| WHAT YOU WILL DO |
Go through the data and tally the lines that include "unsqueeze". The reply is that number alone.

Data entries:
══════════
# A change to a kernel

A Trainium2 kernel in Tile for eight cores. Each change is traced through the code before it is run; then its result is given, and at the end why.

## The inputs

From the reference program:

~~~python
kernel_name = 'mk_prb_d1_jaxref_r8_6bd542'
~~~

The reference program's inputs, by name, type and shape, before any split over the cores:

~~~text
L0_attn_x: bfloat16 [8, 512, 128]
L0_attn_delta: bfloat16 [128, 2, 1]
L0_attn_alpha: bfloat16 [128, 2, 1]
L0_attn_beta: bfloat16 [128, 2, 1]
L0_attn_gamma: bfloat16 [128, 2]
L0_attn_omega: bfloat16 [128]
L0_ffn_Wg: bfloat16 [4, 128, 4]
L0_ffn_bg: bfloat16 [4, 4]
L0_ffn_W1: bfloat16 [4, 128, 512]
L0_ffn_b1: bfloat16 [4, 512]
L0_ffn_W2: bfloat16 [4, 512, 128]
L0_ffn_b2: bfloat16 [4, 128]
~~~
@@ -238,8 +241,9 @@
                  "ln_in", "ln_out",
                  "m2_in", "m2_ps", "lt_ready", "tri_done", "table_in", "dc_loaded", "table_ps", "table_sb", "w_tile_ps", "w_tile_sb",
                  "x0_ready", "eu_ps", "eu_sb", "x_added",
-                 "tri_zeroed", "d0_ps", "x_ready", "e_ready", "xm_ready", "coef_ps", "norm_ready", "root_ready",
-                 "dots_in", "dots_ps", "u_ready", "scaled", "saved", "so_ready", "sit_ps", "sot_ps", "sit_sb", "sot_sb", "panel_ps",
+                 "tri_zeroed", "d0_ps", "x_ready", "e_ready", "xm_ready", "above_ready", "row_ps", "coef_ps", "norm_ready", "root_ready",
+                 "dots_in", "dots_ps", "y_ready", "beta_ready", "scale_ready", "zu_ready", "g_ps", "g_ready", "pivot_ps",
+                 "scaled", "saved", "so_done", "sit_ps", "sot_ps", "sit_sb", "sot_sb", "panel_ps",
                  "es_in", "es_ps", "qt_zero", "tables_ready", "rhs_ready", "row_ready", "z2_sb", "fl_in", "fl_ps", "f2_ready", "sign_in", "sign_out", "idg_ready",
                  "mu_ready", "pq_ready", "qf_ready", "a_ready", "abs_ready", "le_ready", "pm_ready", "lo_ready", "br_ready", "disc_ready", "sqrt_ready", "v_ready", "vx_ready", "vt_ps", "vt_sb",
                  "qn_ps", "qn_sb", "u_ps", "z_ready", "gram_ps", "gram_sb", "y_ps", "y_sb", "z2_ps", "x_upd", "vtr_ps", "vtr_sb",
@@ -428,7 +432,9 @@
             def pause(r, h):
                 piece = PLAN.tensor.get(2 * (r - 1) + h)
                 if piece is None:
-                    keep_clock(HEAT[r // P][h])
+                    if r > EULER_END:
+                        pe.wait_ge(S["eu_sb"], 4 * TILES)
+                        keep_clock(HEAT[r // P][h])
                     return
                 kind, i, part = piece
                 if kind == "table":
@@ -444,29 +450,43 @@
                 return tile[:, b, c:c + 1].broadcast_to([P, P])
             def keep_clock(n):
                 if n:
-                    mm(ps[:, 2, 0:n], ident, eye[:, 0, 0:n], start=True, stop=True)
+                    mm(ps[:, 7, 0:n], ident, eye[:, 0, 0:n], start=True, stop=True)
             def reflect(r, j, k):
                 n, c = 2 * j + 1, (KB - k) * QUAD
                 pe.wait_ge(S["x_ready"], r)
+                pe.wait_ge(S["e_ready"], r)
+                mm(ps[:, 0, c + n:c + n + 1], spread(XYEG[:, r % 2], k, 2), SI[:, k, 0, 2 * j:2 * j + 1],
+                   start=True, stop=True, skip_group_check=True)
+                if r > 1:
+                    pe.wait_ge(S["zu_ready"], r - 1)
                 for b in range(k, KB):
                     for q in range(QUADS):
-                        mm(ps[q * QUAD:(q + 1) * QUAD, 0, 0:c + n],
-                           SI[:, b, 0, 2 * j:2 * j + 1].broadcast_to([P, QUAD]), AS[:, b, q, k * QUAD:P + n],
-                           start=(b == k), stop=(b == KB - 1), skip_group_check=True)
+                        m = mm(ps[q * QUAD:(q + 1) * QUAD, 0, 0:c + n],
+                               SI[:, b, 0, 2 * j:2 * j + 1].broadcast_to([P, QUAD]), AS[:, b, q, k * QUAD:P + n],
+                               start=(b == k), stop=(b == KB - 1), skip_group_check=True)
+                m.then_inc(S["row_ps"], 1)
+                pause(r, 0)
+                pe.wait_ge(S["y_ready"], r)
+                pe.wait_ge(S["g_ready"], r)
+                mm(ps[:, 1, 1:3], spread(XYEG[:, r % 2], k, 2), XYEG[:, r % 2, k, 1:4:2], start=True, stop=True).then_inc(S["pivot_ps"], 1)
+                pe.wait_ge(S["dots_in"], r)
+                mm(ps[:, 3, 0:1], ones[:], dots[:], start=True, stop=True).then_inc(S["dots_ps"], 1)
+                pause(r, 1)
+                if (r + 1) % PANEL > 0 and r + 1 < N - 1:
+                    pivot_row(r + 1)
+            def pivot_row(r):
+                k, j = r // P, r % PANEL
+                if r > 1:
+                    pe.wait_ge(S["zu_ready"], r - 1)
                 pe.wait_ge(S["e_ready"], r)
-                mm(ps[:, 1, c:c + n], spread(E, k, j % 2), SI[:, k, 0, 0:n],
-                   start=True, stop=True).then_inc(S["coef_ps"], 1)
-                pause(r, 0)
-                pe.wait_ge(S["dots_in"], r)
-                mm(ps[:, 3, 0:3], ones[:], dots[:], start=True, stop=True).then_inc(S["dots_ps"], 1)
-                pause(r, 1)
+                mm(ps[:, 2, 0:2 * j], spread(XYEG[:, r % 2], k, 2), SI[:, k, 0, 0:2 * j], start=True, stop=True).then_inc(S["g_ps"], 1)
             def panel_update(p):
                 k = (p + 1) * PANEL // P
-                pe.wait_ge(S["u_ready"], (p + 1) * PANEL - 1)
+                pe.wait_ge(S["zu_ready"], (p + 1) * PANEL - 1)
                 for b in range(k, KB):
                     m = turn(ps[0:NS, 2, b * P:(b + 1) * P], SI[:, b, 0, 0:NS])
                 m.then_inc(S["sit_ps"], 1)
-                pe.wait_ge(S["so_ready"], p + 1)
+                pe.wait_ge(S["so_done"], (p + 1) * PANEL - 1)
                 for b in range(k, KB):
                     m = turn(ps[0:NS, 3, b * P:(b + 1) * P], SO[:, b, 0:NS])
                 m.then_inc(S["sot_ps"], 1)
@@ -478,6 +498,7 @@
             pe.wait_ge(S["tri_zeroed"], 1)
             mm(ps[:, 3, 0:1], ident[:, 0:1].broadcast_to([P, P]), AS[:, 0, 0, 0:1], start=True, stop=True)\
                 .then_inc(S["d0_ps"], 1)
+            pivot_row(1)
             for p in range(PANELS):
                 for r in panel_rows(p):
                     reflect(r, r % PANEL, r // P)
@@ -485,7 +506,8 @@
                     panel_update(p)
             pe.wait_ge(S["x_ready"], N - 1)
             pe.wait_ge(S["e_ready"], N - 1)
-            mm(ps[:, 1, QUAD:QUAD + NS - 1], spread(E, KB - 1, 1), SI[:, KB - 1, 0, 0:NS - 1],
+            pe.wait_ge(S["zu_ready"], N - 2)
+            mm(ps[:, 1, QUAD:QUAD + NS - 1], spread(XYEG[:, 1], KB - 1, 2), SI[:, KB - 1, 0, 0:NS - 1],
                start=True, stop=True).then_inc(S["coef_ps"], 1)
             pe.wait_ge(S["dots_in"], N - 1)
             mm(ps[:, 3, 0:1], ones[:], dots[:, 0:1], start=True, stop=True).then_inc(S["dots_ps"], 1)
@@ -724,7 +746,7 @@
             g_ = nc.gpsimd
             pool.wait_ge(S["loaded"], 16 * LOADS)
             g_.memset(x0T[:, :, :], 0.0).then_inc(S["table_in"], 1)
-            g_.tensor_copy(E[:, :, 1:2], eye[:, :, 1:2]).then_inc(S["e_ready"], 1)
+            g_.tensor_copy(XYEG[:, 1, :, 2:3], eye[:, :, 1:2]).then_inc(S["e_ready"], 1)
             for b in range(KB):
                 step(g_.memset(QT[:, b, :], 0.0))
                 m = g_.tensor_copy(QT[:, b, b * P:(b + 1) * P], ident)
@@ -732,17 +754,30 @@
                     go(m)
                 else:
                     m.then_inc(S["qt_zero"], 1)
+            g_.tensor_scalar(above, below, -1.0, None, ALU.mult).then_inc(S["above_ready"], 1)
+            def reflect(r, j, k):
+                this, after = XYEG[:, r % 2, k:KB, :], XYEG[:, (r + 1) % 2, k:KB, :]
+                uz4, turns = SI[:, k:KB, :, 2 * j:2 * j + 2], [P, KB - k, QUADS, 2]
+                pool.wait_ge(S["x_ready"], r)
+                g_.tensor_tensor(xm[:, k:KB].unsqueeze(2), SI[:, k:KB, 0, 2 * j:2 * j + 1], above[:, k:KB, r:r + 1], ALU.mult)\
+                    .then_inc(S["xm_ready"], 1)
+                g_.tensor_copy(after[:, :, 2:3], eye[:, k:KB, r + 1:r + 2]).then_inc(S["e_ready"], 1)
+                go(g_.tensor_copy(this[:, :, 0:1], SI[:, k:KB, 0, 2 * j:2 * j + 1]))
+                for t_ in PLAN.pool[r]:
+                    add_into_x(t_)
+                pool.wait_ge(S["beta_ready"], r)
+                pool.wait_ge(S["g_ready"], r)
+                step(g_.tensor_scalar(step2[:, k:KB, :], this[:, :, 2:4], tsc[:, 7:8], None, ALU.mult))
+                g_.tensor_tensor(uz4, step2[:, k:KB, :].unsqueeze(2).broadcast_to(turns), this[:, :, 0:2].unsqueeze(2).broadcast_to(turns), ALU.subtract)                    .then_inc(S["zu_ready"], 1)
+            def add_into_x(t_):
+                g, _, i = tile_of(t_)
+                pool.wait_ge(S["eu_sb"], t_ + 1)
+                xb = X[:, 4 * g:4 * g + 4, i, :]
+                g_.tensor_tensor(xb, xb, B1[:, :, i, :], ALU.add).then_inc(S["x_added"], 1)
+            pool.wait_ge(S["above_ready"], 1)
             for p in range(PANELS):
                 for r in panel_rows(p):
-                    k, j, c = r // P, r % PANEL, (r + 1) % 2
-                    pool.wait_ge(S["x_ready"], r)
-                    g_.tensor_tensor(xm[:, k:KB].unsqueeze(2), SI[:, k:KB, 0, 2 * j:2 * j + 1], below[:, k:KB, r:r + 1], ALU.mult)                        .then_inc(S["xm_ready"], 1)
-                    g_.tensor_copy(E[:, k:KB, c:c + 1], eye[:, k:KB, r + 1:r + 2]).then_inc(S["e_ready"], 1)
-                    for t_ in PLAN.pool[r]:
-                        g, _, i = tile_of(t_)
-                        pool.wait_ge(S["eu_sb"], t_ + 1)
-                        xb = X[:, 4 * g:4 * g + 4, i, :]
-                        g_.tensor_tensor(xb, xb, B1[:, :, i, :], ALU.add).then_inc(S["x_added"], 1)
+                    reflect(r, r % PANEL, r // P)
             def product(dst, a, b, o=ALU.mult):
══════════
| ANSWER |
3